Where: Sloane Street, London

If you find the millennial pink velvet galore a tad familiar, that’s probably because you’ve come across images of or paid a visit to London’s hippest tea room, Sketch. Both spaces are designs of architect India Mahdavi. During the planning stage, Valentino’s Pierpaolo Piccioli and Maria Grazia Chiuri (this was prior to the latter’s departure to helm Dior) mandated Mahdavi to create a world revolving around their idea of the REDValentino girl. “She’s young, she might be an aristocrat, but she might be rebellious,” Mahdavi recounted to Dezeen.

The result? A debutante’s parlour room of dreams. The store’s soft and saccharine silhouettes are offset by harder lines of sharp-edged moon-like mirrors, plump building blocks of cushions, brushed brass tones and solid walls of velvet-coated ceramic. It’s plush tactility made chic.

3
Acne Studios

Where: Piazza del Carmine, Milan

Pink is clearly having its moment. Newly opened in June, Acne Studios has added to its roster of architecturally acclaimed retail spaces with a pink-ceilinged flagship situated among Piazza del Carmine’s designer shops and galleries. “It took five years to find the perfect place for us in Milan,” said creative director Johnny Johansson. “I am so happy that we waited, because the Piazza del Carmine has the exact sense of individuality and community that I like.”

Housed within a pre-existing Italian building, the boutique is a curious old-meets-new spectacle from afar with its exterior half untouched, and half sleekly refurbished the Acne Studios way. Step inside, and it gets more interesting: Granite sourced from a local quarry in the Baveno region is moulded into benches that may get mistaken for ancient stone monuments. The brand’s signature Scandi tropes take on the forms of neon strip lighting and stainless steel, balancing the Italian grandeur. It’s quite something.

4
Balmain

Where: Rue François 1er, Paris

Residing at number 44 on the Rue François 1er, the historic edifice that is now Balmain’s flagship was once the couture atelier of founder Pierre Balmain. The tight space of the townhouse was initially impractical for a team of 24 running the intricate business of couture.

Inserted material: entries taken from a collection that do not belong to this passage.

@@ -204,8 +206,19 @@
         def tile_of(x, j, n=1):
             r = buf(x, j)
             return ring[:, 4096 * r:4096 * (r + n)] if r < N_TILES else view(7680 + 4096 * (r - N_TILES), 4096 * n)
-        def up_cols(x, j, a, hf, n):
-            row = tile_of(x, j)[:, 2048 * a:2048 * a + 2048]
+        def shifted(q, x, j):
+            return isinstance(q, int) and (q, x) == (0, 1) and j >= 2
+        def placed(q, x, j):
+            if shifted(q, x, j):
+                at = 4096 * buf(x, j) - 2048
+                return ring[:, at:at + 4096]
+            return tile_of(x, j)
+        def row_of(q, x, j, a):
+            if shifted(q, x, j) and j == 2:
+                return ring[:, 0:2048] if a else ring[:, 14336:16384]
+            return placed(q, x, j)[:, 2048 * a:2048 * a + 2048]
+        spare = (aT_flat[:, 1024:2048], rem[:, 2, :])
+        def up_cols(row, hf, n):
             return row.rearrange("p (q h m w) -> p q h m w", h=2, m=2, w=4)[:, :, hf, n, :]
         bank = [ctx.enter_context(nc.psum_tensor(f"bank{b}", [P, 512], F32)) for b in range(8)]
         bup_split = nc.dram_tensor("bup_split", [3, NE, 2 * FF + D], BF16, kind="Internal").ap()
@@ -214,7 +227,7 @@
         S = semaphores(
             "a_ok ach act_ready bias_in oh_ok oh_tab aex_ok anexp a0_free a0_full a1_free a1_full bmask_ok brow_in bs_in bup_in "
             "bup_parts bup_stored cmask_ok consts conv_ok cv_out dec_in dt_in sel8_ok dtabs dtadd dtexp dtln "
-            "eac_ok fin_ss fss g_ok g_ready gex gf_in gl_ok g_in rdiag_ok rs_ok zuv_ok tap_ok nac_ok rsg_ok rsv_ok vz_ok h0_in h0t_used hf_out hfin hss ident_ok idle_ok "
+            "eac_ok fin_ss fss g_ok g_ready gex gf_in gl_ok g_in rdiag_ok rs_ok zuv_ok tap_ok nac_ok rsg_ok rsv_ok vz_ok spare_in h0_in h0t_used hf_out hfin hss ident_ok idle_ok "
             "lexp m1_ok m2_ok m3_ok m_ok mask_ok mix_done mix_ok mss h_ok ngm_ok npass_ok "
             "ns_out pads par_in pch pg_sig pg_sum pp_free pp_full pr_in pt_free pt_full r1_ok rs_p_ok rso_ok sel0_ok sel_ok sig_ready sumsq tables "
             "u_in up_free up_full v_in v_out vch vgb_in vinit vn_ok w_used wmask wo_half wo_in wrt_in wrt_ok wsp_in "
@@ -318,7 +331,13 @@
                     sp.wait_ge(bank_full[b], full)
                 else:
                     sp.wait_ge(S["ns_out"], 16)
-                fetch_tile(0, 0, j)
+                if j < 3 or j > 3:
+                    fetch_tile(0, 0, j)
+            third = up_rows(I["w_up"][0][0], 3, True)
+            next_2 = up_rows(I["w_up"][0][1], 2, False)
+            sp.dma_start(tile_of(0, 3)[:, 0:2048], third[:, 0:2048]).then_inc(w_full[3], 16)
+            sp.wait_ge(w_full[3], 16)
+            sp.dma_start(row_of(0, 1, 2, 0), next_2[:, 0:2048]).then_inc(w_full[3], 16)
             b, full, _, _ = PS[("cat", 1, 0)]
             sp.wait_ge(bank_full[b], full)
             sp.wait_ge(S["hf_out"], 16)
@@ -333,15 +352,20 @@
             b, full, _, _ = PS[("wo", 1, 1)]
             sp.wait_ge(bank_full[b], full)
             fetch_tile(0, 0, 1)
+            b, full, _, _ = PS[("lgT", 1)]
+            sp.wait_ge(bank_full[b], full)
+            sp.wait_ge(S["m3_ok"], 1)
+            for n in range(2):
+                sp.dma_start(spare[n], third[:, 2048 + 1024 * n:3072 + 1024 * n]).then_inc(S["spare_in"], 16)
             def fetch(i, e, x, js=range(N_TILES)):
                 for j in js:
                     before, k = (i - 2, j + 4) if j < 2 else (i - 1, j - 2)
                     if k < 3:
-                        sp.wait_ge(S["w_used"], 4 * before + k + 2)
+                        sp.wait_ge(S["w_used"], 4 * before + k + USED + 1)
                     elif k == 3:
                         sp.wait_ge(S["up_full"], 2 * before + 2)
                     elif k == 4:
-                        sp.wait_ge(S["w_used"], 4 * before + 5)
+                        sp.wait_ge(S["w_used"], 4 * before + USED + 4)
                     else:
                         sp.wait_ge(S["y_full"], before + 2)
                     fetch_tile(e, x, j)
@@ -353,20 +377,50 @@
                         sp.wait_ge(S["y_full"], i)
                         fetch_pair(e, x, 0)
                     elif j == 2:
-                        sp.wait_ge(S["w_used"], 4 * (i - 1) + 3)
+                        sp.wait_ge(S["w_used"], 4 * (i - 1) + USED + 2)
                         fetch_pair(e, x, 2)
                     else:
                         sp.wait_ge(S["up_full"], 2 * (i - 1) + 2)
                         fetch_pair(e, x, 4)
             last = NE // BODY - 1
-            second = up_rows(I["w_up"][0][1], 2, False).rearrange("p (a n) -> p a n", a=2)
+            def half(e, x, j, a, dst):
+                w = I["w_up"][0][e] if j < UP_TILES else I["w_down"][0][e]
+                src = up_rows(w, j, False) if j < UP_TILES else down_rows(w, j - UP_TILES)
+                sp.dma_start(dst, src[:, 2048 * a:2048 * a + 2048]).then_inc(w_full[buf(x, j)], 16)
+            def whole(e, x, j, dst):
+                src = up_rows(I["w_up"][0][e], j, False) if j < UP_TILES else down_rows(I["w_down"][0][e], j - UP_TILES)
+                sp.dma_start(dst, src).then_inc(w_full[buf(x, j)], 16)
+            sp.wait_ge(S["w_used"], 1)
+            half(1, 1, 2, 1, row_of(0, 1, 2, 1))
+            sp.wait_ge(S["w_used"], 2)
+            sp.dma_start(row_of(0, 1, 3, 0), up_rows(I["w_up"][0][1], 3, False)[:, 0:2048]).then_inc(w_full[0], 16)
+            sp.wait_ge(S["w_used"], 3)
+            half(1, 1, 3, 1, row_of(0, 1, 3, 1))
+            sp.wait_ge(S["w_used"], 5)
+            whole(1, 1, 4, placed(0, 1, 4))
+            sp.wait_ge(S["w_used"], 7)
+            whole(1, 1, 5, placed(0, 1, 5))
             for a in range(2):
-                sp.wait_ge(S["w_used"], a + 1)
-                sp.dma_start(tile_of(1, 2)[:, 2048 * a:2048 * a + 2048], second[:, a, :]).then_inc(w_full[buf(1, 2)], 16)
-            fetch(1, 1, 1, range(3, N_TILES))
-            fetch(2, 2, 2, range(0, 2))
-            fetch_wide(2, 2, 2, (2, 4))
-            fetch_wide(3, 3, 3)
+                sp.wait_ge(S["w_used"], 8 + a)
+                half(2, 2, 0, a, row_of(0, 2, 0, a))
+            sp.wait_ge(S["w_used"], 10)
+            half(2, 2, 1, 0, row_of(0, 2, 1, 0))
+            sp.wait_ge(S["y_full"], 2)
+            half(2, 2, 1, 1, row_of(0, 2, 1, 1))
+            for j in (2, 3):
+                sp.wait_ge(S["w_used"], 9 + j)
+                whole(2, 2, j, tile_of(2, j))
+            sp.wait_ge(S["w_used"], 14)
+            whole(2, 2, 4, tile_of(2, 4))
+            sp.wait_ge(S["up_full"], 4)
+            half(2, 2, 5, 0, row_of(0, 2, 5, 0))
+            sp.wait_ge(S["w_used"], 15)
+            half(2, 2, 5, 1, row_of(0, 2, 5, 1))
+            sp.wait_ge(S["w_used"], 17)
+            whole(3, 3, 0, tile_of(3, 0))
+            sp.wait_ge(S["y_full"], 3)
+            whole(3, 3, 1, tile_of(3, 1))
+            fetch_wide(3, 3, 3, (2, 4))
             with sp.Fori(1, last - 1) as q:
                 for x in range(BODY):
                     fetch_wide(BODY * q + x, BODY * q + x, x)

Throughout the years, transformations took place to accommodate Balmain’s burgeoning role as the city’s leading post-war couturier.

Then in came architect and decorator Joseph Dirand in 2009. Dirand stripped back several late-twentieth century ornaments and unearthed its former spirit of a private residence. The architect highlighted how the paring back benefits Olivier Rousteing’s glitzy interpretation of the brand: “I think some expected an interior that would be a much more literal reflection of the house’s latest clothing and accessories collections. But I believed that by placing those designs in the unique historical context of both the house and its founder, I could best highlight Balmain’s current modern, sexy and luxurious offerings.”

5
Céline

Where: Mount Street, London

London’s Céline flagship is irresistibly perfect. Especially so, if you happen to be a Philophile. Creative director Phoebe Philo insisted to have the space impeccably done. From parquetry inlaid with 6,000 multicoloured semi-precious stones made of 12 varying stone types the likes of malachite and sodalite, to the assortment of commissioned objects — luminescent gold lamps, a plush day bed and jewellery vitrines all crafted by Danish artist Thomas Poulsen, or fondly known by the moniker FOS — not one inch has been left unconsidered.

These luxe details are evened out with an otherwise largely minimalist space, with Philo’s signature off-kilter touch thrown in for good measure. The creative director has long made a name for herself for blurring the lines between the achingly chic with the esoteric. And the best way to truly understand her famed paradoxical credo, is to swing by and have a glimpse of the store Philo proudly dubbed as her “local” when in town.